* **Activity**:
Could you return every line of the records below that contains the word "cycle"?

* **Excerpts from a dataset**:
◆ ◆ ◆ ◆ ◆ ◆ ◆

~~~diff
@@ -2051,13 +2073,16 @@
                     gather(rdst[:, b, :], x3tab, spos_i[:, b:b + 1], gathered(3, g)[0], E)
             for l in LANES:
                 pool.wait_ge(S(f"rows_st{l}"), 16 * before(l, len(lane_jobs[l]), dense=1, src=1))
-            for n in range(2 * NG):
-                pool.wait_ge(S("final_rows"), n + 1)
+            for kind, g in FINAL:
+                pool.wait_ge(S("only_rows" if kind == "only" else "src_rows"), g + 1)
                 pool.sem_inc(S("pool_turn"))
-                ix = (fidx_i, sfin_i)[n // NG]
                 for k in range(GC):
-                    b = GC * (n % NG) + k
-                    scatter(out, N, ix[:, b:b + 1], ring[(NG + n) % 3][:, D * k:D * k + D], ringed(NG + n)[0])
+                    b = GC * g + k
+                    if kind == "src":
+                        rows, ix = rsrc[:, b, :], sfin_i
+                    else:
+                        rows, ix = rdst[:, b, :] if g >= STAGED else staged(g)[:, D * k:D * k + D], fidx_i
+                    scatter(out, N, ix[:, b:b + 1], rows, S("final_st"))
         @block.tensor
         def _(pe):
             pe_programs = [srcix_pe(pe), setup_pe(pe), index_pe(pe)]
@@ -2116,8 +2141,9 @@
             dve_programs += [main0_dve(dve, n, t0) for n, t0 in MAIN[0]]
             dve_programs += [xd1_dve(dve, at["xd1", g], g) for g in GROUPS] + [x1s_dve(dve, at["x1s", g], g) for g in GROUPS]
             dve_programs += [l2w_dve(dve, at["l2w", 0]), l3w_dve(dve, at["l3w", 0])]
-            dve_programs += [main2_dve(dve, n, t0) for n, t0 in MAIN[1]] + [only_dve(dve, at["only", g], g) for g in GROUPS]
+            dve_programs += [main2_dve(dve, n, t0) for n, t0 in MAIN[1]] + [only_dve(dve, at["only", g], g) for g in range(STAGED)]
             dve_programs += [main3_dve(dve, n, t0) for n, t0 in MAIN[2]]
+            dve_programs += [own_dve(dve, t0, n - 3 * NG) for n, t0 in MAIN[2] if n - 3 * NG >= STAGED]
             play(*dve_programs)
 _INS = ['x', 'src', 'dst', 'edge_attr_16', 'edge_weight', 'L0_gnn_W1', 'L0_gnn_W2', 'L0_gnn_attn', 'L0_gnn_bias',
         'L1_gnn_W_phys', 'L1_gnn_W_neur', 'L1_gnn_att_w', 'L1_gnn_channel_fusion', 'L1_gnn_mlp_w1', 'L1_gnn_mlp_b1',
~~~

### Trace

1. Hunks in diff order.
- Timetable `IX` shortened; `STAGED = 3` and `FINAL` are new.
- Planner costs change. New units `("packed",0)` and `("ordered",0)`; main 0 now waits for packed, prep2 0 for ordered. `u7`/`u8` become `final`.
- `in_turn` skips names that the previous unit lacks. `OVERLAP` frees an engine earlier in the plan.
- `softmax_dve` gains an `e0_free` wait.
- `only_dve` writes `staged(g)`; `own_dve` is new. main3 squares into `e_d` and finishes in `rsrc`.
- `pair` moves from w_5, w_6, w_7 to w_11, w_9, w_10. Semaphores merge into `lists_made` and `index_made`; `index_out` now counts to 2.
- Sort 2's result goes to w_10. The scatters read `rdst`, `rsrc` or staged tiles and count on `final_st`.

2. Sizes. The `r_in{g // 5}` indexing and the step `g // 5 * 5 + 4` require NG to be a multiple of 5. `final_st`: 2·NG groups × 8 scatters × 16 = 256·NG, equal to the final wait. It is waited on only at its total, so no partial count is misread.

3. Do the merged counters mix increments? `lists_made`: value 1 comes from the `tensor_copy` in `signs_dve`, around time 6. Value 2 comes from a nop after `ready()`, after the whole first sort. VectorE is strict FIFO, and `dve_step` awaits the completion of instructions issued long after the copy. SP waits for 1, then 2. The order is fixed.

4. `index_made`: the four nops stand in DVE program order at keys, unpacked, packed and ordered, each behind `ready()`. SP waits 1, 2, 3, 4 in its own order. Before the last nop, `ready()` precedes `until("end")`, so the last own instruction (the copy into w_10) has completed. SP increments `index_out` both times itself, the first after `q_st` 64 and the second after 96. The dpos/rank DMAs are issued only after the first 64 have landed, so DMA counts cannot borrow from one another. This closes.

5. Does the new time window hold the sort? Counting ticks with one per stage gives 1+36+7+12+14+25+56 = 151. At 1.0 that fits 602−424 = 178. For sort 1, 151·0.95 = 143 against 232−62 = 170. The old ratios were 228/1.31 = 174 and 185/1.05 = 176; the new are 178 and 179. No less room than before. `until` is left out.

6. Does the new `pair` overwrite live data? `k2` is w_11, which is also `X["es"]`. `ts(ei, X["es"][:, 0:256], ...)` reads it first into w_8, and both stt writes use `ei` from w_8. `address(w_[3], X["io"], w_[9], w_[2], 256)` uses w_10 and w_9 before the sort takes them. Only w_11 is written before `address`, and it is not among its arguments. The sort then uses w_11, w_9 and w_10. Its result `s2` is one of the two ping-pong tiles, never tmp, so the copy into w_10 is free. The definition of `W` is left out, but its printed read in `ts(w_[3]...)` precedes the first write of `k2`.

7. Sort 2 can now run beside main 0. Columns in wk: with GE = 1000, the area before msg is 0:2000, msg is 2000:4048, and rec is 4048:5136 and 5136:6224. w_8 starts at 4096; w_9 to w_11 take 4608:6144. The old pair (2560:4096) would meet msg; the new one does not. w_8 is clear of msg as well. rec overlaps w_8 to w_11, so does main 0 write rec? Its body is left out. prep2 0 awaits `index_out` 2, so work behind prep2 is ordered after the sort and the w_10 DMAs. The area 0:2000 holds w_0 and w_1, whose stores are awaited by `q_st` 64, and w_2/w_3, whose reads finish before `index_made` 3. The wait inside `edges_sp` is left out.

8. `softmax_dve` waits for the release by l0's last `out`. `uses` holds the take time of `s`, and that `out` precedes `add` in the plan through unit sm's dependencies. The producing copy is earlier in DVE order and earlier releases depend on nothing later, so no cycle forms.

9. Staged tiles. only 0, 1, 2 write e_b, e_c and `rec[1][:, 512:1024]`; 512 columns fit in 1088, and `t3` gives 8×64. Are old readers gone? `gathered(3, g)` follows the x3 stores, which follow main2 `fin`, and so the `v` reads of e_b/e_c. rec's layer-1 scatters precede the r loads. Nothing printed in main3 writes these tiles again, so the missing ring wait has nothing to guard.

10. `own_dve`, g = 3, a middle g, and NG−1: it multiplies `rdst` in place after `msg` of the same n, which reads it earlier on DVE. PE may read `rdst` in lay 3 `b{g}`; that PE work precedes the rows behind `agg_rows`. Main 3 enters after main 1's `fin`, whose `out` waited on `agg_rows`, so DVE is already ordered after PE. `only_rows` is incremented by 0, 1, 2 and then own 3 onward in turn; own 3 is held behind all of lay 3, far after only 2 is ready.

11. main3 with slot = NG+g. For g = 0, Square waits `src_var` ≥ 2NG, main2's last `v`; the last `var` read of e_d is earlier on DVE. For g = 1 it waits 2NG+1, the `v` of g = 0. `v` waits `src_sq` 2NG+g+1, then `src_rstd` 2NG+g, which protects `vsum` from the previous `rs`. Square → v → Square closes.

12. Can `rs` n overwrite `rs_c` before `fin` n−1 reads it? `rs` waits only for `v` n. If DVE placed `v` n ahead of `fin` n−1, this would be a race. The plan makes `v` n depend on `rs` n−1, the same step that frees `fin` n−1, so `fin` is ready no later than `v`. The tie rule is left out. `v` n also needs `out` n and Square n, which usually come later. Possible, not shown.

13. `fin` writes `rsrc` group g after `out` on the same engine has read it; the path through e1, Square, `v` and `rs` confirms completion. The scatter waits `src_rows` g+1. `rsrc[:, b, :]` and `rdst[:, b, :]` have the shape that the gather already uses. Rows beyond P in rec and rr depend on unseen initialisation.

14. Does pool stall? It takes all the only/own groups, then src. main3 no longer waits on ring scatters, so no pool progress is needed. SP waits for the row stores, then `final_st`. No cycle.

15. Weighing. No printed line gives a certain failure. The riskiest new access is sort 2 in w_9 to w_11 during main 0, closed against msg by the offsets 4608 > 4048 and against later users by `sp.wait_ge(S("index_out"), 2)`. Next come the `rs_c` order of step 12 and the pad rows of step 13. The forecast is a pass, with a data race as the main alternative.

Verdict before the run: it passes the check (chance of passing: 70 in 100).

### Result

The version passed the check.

◆ ◆ ◆ ◆ ◆ ◆ ◆

* **Task answer**:
8. `softmax_dve` waits for the release by l0's last `out`. `uses` holds the take time of `s`, and that `out` precedes `add` in the plan through unit sm's dependencies. The producing copy is earlier in DVE order and earlier releases depend on nothing later, so no cycle forms.
14. Does pool stall? It takes all the only/own groups, then src. main3 no longer waits on ring scatters, so no pool progress is needed. SP waits for the row stores, then `final_st`. No cycle.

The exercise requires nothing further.